HF50 as an enhanced CAR T is a more apt comparison.  The goal of CAR T is to produce T cells expressing anti-tumor antibodies on their outer membrane.  HF50 achieves this goal without the complex and expensive processing inherent in CAR T-cell therapies.  Moreover, the immunomodulatory payload also plays an important role in enhancing T cell activity. 

HFG1: TCTplex™ LNP-mRNA Complex

HFG1 is presently in IND enabling studies. The preclinical studies showed that HFG1 required far fewer injections than existing GLP-1 products while providing steady-state agonist activity.

Gene therapy for very long term expression of GLP-1R agonist 

HFG1 is an LNP-mRNA complex that provides expression of a GLP-1R agonist for weight loss and treating diabetes. HFG1 is presently in IND enabling studies for a U.S. IND filing.

The components of HFG1’s LNP complex were selected to provide prolonged expression of the GLP-1R agonist without observable immune response. HFG1 requires fewer injections than existing GLP-1 products while providing steady-state agonist activity.

Diabetic monkeys treated with HFG1 show weight loss and significant A1C reduction over an extended period. After an initial activity peak at dosing, a steady state of GLP-1R activity and A1C control were observed for at least 60 days. This translates into therapeutic activity of about 4-5 months in humans for a single injection.  No behavior changes or toxicities were observed other than an initial loss of appetite at the time of injection.

 

HFG12 TCTplex™ LNP-mRNA Complex

HFG1 is presently in IND enabling studies. The preclinical studies showed that HFG1 required far fewer injections than existing GLP-1 products while providing steady-state agonist activity.

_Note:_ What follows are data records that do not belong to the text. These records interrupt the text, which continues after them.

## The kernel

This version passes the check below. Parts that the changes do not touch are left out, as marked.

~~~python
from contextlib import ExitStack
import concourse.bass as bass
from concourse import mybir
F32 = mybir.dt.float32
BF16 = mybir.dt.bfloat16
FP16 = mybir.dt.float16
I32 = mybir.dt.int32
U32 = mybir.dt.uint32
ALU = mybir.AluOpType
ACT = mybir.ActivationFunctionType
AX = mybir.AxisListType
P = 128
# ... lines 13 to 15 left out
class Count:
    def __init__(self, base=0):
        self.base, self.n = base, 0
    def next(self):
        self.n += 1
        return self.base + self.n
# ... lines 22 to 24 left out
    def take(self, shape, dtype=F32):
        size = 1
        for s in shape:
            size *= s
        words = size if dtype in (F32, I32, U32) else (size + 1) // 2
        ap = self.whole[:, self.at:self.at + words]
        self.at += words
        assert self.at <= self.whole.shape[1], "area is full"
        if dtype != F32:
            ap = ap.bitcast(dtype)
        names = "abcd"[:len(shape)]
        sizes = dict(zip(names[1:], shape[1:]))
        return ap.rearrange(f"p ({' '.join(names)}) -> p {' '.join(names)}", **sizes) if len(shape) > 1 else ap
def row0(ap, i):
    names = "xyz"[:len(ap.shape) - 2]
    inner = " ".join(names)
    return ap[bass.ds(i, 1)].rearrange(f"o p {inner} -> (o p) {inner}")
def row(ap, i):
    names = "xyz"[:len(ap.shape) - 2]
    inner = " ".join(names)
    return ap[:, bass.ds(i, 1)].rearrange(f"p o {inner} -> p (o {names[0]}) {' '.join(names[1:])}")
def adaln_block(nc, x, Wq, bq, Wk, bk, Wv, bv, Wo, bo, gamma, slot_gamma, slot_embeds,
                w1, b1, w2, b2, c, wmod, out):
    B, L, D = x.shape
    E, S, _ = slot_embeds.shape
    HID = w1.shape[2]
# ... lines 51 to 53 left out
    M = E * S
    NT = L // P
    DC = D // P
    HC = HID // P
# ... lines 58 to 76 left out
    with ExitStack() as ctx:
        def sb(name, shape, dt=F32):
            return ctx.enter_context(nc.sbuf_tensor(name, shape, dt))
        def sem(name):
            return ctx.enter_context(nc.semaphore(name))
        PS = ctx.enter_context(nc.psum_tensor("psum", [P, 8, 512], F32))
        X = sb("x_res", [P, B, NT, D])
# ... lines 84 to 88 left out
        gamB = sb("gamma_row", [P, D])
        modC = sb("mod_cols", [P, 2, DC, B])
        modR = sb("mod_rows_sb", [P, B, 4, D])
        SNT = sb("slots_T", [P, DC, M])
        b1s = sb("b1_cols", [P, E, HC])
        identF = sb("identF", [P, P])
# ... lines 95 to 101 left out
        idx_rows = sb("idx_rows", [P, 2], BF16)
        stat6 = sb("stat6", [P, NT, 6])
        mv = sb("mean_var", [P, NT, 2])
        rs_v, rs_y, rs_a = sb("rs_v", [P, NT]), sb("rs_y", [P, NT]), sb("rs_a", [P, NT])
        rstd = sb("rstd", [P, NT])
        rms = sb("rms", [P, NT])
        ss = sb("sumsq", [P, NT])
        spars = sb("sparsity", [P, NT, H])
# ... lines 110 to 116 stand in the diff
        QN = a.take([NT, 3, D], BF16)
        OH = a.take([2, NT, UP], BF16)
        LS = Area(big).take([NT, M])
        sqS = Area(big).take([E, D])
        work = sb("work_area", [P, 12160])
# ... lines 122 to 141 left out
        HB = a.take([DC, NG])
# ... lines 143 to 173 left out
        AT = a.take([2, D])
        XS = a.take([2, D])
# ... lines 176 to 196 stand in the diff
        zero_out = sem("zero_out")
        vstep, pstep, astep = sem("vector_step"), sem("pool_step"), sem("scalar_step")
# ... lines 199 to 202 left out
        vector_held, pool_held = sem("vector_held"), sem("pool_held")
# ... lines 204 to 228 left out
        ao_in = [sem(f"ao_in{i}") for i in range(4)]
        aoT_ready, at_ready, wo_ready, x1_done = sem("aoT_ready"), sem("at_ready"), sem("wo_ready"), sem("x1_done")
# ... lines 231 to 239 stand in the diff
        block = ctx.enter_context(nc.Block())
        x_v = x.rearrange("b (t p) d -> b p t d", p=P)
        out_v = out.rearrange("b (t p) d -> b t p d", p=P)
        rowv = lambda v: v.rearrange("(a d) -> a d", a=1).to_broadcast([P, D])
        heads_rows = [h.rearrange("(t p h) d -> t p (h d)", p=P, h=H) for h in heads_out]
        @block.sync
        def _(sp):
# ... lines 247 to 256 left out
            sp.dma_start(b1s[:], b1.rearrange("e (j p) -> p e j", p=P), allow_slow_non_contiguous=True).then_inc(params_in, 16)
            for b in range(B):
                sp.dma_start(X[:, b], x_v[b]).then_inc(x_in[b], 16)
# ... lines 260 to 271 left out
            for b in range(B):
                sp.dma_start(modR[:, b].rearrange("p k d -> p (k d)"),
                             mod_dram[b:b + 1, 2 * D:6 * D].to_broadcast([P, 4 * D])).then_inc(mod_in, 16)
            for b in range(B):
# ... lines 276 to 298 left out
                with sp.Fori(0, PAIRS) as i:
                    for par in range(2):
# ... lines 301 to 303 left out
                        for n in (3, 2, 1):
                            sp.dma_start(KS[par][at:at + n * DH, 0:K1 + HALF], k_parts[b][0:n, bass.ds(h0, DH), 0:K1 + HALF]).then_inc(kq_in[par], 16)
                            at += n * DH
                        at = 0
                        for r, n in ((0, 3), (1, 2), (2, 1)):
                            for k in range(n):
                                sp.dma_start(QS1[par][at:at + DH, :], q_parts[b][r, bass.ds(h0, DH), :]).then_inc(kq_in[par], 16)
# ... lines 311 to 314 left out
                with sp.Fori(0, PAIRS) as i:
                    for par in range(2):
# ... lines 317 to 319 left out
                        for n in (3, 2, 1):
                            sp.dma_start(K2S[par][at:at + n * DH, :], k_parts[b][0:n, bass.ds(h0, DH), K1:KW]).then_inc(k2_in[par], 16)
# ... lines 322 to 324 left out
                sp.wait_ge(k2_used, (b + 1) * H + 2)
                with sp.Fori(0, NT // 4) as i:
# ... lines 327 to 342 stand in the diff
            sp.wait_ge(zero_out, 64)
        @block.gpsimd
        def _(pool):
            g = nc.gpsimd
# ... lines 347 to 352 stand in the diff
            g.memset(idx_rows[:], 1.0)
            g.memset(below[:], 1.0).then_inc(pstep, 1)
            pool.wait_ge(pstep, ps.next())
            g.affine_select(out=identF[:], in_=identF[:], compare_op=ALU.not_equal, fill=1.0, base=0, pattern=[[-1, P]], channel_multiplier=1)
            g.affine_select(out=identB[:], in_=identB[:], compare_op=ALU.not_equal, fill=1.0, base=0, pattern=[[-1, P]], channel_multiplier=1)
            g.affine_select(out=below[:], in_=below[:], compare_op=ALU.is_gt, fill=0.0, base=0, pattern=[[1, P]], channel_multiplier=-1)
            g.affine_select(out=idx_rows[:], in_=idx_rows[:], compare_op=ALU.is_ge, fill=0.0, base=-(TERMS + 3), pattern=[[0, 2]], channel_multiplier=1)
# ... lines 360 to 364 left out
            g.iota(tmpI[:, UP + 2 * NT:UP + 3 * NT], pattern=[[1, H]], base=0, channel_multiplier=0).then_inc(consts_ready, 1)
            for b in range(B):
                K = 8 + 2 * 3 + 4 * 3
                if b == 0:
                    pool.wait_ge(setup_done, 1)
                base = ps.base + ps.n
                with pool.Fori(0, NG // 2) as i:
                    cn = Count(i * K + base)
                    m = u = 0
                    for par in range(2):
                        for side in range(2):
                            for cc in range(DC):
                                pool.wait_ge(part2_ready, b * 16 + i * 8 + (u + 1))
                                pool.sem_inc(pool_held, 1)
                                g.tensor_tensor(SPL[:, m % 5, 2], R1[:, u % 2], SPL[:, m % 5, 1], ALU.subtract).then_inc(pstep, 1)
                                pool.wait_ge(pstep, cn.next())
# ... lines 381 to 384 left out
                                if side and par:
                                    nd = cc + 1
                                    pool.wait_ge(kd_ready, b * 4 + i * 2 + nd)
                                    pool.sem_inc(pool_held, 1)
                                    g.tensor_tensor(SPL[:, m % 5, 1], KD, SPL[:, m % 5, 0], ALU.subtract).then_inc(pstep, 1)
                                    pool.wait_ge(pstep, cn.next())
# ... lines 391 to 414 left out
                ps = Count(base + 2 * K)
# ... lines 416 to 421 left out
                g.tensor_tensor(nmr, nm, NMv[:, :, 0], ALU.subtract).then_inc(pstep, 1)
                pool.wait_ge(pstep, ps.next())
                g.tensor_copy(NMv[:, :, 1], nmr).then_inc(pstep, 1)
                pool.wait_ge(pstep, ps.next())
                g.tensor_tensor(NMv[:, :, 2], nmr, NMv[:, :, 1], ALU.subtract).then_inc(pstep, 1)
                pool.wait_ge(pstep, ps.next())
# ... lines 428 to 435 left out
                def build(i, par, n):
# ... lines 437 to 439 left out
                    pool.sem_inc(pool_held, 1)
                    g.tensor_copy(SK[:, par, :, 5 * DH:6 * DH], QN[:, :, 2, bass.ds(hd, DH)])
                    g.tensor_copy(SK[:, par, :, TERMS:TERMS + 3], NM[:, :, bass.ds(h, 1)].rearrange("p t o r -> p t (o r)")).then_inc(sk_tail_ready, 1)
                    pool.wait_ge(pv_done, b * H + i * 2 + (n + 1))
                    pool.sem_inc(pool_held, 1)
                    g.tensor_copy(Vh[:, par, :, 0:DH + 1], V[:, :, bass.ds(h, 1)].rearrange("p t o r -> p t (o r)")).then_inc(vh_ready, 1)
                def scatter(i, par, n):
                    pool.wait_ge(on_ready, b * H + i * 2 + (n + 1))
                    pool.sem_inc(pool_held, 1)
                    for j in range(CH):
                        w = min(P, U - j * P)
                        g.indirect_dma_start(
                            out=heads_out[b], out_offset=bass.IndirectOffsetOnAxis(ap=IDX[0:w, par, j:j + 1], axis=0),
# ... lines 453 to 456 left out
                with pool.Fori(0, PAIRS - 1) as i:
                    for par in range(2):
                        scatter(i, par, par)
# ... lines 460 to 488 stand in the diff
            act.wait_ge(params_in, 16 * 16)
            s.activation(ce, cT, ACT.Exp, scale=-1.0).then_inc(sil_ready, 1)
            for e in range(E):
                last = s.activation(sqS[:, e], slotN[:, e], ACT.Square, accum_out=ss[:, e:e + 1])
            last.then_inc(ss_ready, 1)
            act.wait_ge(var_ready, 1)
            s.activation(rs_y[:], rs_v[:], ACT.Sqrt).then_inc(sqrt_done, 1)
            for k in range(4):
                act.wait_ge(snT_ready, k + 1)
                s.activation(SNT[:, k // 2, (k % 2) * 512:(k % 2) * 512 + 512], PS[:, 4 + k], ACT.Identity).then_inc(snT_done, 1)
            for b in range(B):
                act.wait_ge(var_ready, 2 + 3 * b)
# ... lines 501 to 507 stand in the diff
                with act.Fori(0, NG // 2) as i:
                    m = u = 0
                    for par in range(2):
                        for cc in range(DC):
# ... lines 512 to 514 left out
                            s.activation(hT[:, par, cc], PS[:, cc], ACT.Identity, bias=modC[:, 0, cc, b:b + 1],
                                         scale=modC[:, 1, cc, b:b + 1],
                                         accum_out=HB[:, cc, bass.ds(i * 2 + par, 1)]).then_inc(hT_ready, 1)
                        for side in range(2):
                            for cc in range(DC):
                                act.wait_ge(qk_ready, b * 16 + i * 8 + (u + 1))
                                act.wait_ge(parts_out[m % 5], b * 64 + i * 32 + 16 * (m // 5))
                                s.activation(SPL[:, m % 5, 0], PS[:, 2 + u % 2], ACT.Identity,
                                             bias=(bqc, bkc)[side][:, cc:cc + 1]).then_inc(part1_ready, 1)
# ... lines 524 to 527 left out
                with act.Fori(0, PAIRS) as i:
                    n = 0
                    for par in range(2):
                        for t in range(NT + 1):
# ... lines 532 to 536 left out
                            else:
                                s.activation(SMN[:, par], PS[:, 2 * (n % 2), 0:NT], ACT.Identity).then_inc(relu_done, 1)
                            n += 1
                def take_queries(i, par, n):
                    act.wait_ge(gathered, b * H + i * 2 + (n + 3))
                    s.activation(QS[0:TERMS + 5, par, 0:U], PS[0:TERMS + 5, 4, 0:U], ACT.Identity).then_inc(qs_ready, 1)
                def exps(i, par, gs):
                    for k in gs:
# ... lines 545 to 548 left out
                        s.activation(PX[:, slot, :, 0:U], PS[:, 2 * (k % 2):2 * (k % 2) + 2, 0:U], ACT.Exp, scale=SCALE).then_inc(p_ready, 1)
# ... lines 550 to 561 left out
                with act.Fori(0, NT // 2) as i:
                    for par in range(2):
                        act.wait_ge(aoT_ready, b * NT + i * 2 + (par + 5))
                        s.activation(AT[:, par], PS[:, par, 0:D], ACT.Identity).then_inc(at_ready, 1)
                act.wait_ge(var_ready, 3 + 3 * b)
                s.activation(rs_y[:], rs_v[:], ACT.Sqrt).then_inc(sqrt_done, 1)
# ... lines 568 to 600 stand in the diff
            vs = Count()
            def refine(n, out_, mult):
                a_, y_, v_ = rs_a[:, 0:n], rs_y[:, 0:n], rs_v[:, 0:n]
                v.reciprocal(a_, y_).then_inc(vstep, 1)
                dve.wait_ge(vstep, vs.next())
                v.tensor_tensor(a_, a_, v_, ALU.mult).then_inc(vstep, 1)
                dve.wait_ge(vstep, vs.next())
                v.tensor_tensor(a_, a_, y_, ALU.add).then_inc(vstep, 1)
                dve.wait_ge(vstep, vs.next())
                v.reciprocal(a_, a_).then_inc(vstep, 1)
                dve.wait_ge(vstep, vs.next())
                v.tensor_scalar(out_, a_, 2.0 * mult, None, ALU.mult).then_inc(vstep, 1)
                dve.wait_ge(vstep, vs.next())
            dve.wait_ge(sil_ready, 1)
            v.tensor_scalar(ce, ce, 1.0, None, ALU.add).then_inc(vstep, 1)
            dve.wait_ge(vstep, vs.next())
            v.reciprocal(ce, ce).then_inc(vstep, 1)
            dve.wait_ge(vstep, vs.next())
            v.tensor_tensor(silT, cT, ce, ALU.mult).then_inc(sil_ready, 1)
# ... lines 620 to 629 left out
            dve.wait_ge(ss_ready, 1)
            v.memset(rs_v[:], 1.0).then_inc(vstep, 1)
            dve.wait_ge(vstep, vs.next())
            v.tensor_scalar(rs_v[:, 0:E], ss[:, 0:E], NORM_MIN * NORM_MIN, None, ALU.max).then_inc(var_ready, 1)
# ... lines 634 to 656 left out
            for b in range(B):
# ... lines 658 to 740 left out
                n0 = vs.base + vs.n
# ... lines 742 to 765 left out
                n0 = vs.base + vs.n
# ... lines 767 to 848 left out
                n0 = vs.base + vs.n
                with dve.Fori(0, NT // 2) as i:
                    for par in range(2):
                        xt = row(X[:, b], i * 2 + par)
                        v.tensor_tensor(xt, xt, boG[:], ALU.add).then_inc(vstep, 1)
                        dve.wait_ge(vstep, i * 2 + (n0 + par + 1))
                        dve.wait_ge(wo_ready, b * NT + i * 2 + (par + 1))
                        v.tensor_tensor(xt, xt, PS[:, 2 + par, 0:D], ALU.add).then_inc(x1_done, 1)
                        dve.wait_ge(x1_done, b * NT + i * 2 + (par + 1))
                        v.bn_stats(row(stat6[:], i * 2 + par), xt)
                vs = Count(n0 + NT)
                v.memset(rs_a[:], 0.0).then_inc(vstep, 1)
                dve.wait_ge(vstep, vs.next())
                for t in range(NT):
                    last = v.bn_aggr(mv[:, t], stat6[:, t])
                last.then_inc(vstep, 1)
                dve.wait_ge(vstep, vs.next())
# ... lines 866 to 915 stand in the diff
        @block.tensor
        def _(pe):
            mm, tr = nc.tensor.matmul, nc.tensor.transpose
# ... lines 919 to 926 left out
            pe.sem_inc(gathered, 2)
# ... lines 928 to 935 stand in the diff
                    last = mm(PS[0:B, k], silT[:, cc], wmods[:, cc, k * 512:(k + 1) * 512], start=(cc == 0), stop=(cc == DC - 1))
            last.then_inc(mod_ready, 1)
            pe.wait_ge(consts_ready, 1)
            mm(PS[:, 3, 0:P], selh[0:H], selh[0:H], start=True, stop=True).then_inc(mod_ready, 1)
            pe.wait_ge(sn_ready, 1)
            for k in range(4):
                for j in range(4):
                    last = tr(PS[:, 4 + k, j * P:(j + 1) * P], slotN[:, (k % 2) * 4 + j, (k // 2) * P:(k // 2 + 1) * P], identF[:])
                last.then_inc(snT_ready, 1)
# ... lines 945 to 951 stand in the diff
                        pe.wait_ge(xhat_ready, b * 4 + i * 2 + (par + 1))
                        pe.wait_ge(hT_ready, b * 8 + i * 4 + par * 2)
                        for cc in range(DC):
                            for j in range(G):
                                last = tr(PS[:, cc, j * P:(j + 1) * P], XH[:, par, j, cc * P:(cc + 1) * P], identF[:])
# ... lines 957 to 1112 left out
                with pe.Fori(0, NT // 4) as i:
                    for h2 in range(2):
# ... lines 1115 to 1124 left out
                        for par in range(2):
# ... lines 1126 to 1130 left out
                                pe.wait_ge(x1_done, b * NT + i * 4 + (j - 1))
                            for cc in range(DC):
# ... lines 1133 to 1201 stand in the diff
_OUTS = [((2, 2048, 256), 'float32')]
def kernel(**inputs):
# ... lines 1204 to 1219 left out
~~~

Gene therapy for very long term expression of GLP-1R agonist 

HFG2 is an innovative in-vivo CAR-T therapy utilizing our proprietary TCT-LNP technology, specifically designed for the treatment of solid tumors. The therapy features a CD3×CD28 LNP structure that simultaneously delivers proprietary mRNA encoding a chimeric antigen receptor (CAR) to T cells, while engaging T cells via surface-conjugated humanized anti-CD3 and anti-CD28 antibodies. This dual-action design enables efficient T-cell activation, transduction, and targeted expansion of CAR-expressing T cells directly within the patient‘s body. As an off-the-shelf, transient, and rapidly acting therapy, HFG2 does not require lymphodepletion and can be redosed if needed. This offers a safer and more convenient alternative to traditional ex vivo CAR-T approaches, with the potential for improved tolerability and broader clinical accessibility.